Непонятно только, почему они в него-то, в Данина, так уперлись? Ну,
допустим, и узнает он этого самого Лео. Что с того? Можейкина-то не
подтвердит. Вишь, как запугали ее. До смерти. А ведь она основное в этой
расчудесной истории лицо. Значит, боятся они чего-то другого. Чего? Может
быть, опасаются, что просто фигура Лео всплывет? Что в поле зрения попадет
он? Так, эго уже ближе. Видать, за ним еще что-то есть. И крупное.
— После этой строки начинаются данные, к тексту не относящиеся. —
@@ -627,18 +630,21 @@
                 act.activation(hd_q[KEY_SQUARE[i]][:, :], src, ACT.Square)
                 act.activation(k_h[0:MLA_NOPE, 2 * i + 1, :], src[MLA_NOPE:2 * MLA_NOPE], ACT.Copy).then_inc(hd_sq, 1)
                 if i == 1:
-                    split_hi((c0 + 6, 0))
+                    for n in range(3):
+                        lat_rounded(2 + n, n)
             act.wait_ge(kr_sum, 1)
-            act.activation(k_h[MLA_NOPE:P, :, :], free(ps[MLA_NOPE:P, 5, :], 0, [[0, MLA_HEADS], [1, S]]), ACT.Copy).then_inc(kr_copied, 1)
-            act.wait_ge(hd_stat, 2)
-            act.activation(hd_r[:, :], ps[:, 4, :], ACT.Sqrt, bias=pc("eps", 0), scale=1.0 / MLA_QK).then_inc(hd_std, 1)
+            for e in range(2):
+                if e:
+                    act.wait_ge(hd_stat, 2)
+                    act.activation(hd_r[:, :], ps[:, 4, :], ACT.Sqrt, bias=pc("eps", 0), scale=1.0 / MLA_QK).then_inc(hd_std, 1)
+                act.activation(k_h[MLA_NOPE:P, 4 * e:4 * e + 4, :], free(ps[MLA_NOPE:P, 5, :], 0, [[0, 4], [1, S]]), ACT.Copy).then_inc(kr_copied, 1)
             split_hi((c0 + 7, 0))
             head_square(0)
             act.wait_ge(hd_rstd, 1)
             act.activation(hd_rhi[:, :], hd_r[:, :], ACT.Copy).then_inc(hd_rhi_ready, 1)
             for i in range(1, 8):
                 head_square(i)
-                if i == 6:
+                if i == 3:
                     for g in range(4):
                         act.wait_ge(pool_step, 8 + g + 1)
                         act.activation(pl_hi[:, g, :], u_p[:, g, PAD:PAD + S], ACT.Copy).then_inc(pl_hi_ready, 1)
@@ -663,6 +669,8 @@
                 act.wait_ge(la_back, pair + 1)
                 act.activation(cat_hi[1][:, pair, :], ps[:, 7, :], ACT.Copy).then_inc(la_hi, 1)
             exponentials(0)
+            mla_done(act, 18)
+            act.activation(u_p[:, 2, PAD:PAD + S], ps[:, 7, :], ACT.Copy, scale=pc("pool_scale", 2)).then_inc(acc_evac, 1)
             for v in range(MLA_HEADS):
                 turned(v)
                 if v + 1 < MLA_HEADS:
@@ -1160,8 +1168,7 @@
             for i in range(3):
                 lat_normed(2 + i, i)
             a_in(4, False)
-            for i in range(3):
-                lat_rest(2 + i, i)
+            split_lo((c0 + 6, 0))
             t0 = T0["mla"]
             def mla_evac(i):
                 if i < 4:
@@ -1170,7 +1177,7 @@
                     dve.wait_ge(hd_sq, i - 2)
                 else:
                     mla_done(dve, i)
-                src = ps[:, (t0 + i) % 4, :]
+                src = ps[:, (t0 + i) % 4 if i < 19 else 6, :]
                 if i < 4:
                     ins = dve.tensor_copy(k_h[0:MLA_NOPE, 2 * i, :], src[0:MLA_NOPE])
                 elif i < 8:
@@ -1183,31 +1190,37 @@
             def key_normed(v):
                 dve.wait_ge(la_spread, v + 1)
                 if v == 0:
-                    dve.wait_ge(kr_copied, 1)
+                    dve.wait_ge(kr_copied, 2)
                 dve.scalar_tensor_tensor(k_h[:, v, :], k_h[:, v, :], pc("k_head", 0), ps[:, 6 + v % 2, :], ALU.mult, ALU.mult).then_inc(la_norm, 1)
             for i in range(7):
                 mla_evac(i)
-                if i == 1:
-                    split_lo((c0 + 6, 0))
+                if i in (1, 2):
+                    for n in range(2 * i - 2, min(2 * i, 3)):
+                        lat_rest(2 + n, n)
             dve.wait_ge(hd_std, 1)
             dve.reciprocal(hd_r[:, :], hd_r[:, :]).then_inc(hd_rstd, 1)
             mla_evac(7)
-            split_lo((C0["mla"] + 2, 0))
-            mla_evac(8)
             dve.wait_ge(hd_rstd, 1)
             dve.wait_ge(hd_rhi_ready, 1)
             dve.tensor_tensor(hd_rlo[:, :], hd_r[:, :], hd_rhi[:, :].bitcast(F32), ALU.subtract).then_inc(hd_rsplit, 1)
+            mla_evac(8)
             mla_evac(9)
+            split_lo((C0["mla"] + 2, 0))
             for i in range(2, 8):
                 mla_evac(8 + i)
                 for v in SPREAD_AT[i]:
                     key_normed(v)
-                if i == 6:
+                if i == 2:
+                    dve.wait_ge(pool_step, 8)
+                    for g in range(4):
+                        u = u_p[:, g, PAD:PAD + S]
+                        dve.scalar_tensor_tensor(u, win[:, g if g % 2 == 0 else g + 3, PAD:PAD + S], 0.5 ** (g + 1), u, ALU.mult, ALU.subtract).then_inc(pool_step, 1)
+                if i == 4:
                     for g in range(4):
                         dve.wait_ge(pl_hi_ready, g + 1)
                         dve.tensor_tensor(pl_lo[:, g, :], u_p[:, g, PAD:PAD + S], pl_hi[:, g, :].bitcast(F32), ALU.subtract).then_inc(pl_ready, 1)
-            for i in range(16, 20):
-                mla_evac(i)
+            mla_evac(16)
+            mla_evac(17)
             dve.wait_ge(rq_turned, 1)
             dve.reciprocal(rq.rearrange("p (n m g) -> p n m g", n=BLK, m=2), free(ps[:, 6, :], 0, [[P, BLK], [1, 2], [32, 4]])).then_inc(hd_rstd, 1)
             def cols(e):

Точно.
Поэтому такая паника и поднялась, поэтому так они в Данина и вцепились,
когда он лишь чуть-чуть активность проявлять стал. Так кто же все-таки эти
"они"? А впрочем, плевать, и без него есть кому разобраться. Он, в конце
концов, не в милиции работает. Это у них - долг, это они обязаны, а ему-то и
дела нет. Теперь только от сумочки Можейкиной, что Митрошка ему сунула,
освободиться, и довольно с него. С тем и заснул Вадим в тот самый вечер
после злосчастного звонка. А утром, одевшись, первым делом бросился к
антресолям, где сумку прятал, схватил ее, спрыгнул с табуретки на пол, да
так и застыл недвижный, потому что понял вдруг, что не выкинет он ее. Ну не
сможет выкинуть, и все тут. Он закинул тогда ей в сердцах обратно на
антресоли, держать у себя сумку страшно, а в прокуратуру теперь, после
звонка, путь и вовсе заказан Ладно, успокаивал он себя, сумка пусть полежит,
потом спрячу ее где-нибудь вне дома, но в эту свару больше не влезу.

...- Кто такой? Где живешь? - спросил Уваров нарочито строго
- Эта... здеся. - Долгоносик слабо махнул рукой в сторону дальних
домов. - Васильков я... вот.
Он поднял голову и уставился на Уварова, потом медленно перевел взгляд
на Вадима.
- Во, - сказал он, тыча в сторону Данина пальцем. - Я тогда мужикам
сказал, что ты мент, ха-ха, я все вижу, ха-ха, во...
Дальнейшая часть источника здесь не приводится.